Вот приподымется в вековой своей усыпальнице угодник, сядет, ухватившись за края позолоченной раки, как всегда — в черной рясе, как на иконах — в епитрахили, в голубой парчи поручнях с белыми крестиками, и на епитрахили крестики, и на скуфейке крестик — тоненький, в ниточку, как нательный. А скуфейка бархатная, потертая. Приподымется, сядет, откроет синие свои глаза — прямо на Анну Тимофевну, прямо на нее синими глазами взглянет и скажет:
— Зачем пришла?

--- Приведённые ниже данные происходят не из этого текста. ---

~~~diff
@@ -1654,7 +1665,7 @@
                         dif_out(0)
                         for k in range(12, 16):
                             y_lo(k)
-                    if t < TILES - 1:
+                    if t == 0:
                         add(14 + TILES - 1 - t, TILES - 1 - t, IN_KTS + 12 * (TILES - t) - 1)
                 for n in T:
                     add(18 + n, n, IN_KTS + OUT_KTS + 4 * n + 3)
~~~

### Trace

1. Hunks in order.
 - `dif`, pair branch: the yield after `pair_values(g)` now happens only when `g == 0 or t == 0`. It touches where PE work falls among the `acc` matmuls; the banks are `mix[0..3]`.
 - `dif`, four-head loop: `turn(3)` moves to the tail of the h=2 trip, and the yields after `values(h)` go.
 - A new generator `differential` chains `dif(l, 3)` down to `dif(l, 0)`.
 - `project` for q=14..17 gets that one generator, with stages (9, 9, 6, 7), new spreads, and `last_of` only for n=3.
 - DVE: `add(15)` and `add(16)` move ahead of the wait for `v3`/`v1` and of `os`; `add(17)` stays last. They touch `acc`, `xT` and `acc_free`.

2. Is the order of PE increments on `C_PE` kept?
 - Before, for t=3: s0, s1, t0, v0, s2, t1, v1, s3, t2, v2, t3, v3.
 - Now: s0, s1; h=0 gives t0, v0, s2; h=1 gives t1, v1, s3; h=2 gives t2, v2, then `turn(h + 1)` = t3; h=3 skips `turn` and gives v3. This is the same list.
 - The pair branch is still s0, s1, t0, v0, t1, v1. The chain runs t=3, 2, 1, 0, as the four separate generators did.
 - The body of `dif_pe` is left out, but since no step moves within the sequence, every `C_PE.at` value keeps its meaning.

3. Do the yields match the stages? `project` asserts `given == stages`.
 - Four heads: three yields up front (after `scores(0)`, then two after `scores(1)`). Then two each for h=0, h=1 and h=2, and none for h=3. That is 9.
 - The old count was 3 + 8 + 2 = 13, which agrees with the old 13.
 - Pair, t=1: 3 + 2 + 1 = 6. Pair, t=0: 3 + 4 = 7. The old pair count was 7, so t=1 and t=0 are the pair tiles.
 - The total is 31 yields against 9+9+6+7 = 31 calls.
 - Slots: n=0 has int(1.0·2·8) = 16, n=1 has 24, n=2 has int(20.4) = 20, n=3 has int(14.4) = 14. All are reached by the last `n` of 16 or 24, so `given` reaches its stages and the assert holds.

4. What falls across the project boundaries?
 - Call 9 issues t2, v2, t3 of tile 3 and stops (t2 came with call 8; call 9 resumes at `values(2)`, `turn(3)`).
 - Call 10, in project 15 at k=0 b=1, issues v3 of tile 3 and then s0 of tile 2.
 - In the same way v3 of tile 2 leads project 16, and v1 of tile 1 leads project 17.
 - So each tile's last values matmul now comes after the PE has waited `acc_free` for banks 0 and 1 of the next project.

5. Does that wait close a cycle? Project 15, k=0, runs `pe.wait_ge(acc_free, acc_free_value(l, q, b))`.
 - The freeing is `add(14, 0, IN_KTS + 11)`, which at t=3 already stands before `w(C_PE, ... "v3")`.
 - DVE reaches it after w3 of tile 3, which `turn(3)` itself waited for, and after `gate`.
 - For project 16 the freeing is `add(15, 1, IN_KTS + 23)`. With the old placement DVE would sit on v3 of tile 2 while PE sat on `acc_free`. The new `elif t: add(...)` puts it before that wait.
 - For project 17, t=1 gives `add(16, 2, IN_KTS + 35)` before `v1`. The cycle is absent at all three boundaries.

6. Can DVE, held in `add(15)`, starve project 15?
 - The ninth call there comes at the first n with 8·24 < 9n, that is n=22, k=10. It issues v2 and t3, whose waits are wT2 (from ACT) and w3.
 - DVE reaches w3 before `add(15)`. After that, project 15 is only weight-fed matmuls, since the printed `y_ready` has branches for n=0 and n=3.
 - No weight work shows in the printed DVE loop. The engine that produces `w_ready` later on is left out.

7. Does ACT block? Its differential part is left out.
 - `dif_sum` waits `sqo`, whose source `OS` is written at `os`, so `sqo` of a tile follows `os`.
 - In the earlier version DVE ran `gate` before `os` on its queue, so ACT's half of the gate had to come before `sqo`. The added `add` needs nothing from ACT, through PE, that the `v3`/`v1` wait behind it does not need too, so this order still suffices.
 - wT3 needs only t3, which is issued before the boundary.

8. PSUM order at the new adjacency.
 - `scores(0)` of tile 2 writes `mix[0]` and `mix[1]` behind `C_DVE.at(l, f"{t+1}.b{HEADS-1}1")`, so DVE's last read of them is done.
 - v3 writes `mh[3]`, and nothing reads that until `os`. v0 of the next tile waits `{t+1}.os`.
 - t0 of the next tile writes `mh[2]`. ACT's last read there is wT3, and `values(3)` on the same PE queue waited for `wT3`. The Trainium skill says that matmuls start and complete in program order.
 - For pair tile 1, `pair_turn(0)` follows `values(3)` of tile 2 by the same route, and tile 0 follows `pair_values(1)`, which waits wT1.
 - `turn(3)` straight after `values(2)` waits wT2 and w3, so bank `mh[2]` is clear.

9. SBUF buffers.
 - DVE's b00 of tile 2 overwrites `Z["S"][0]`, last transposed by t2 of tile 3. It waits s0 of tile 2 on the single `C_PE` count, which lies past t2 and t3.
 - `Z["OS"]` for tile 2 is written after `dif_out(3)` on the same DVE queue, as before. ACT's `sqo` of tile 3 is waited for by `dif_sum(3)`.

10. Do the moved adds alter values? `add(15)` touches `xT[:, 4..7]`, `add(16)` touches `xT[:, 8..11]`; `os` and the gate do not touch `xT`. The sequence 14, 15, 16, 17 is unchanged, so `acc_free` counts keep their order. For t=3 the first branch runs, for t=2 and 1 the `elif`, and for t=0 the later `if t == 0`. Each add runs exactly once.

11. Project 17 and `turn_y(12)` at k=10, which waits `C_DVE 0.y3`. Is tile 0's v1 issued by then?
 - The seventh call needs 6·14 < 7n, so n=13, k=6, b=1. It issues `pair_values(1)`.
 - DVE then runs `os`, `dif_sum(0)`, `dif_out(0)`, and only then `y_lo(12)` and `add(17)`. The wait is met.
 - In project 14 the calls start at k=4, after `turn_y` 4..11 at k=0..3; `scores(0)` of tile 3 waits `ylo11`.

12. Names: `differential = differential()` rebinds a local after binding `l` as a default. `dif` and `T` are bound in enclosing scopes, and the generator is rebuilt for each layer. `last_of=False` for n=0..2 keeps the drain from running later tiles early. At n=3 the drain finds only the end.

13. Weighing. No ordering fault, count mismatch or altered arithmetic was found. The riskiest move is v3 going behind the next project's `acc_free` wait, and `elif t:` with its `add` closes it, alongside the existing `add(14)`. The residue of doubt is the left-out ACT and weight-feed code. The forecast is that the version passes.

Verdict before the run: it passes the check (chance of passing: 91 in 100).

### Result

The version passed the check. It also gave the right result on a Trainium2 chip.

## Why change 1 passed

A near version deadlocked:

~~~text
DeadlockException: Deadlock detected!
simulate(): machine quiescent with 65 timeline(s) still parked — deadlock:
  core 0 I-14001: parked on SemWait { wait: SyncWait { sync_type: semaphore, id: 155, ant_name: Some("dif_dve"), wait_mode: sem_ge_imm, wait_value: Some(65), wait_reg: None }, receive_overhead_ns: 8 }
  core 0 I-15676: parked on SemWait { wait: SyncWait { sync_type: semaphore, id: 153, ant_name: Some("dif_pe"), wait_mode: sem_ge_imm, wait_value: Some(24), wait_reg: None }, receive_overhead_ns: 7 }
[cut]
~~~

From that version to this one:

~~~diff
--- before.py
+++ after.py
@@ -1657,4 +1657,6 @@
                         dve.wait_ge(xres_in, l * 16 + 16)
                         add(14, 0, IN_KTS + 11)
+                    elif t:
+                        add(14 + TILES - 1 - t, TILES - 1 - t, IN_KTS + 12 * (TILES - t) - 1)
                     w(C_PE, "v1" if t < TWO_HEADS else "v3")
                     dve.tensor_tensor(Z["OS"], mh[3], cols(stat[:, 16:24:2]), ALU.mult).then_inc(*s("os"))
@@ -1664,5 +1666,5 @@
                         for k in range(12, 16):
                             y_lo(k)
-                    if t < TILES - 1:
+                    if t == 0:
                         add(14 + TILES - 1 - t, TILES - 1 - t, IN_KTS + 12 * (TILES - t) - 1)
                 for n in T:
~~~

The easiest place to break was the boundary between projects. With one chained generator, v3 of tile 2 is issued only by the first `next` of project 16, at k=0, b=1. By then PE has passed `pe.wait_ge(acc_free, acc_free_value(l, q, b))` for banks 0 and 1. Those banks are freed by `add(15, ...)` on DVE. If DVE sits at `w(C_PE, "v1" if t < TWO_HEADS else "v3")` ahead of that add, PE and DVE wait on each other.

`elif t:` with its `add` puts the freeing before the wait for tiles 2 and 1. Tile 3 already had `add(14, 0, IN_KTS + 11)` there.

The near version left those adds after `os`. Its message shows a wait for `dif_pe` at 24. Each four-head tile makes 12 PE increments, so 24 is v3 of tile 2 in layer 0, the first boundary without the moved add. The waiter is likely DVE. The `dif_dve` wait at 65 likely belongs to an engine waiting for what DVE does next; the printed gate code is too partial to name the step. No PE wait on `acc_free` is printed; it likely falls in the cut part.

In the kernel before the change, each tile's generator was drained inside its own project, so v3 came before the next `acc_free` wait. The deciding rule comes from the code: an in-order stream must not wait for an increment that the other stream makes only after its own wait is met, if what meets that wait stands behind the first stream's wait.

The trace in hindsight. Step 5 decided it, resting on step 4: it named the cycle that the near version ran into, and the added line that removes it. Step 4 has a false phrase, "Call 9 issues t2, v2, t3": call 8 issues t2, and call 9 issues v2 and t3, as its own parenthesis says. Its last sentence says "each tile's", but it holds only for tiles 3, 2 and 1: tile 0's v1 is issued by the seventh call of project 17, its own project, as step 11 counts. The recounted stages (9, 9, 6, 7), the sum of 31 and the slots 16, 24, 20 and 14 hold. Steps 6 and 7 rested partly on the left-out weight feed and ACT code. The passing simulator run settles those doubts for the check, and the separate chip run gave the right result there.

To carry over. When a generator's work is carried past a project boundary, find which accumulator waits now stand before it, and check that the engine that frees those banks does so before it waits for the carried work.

Ступай к своему фокуснику.
И ляжет.
И ляжет опять в свою раку, чтобы уж никогда не вставать, а лежа вечно, творить чудеса. Не вынести прозрачных, синих его глаз.
Умереть.
И легче стоять за спиной Оленьки, смотреть, как бьет она изо-рта пену, хрипит и мурзится по-собачьи, корчась на холодном бетоне. И задыхаться вместе с миром,
— миром господу —
в топкой вязи густого плача и ни о чем не думать, ах, только бы ни о чем не думать, ни о чем — господи, дай сил — ни о чем, только вот:
— На тебя одного надежа, выноси. На тебя одного…
Страшно.
Страшно стоять у камня со следами колен его — две круглых выбоинки, словно от воды — стоять за спиною Оленьки, придавленной к сосне, смотреть, откинув голову, на пахучий ствол, слушать, как плывет жидкое олово по разорванному телу.
Ждать.
Вот выйдет из-за сосны, неслышно минет вопящих уродов, подойдет к ней — к Анне Тимофевне, прямо к ней — в поддевочке, как всегда в лесу, на молитве, с веревкой вместо пояса и в шапочке плоскодонной. Подойдет, взглянет прозрачно, спросит:
— А ты все здесь? Шла бы, матушка, к доктору какому…
И растает в сосновой мути.
Не вынести.
Легче смотреть, как по-звериному царапает пальцами сухую землю Оленька, как сочится из-под ногтей ее кровь и набивается под ногти жесткая хвоя. И вопит в скляном хоре уродов, стуча зубами, как на морозе:
— А-аа-ааа-аа-а! А-аа-аа-а!
И думать, нет, ни о чем не думать, — ах, господи, дай сил — только бы ни о чем не думать, ни о чем, а вот:
— На тебя одного, на тебя одного…
Страшно.
В тот день четыре было с Оленькой припадка.
Утром, за длинным, в три доски, столом, в бараке пили чай. Когда ударили к обедне и поплыл по бараку медный сытый гул, Оленька поползла, как баловник-ребенок, под стол. Точно крюкой, загребла с собой чайники, тарелки, остатки снеди.
Сосед — тонкий, безбородый мужиченко в чуйке — привскочил, нахохлился, заголосил:
— Не дает людям чаю напиться, в грех вводят, в расход, в озлобление. Беды нет на твою голову. Три раза говел, приобщался, опять с тобой нагрешил, тьфу ты, пропасть какая!..
Вспомнила Анна Тимофевна, когда приехала, рассказал ей безбородый:
лудильщик он, второй десяток мастерскую держит, года два будет, как облил правую свою руку купоросным маслом, гнить начала рука, никакое лекарство не помогло, на одно чудо надежда, а с гнилой рукой — хоть в гроб.
Взглянула на лудильщика Анна Тимофевна, сказала больше глазами:
— Седьмой день мы тут, больная она у меня, устала…
— Эка, како дело, семой день! Я может другой месяц дожидаю, три раза приобщался, а ты — семой день! Нет, ты помайси-ка вдосталь!
Повела Анна Тимофевна округ себя взором.
Много смотрело на нее глаз, изошедших слезами, сухих глаз и показались они ей такими, как у лудильщика: спаленными неугасимым жаром, песчаными.
Кинулась утишать Оленькины корчи.
Спохватилась:
— На тебя одного, на тебя одного…
И так еще трижды в тот день.
А к вечеру всполохнулся народ чудом.
Свершилось оно у камня, там, где рыла и скребла хвойную землю Оленька. И все знали о чуде, хотя никто не видел его. Не видел и сухоногого, который взял в руки коляску и пошел.
Все знали, что пять лет ездил сухоногий в коляске, толкаясь об землю руками.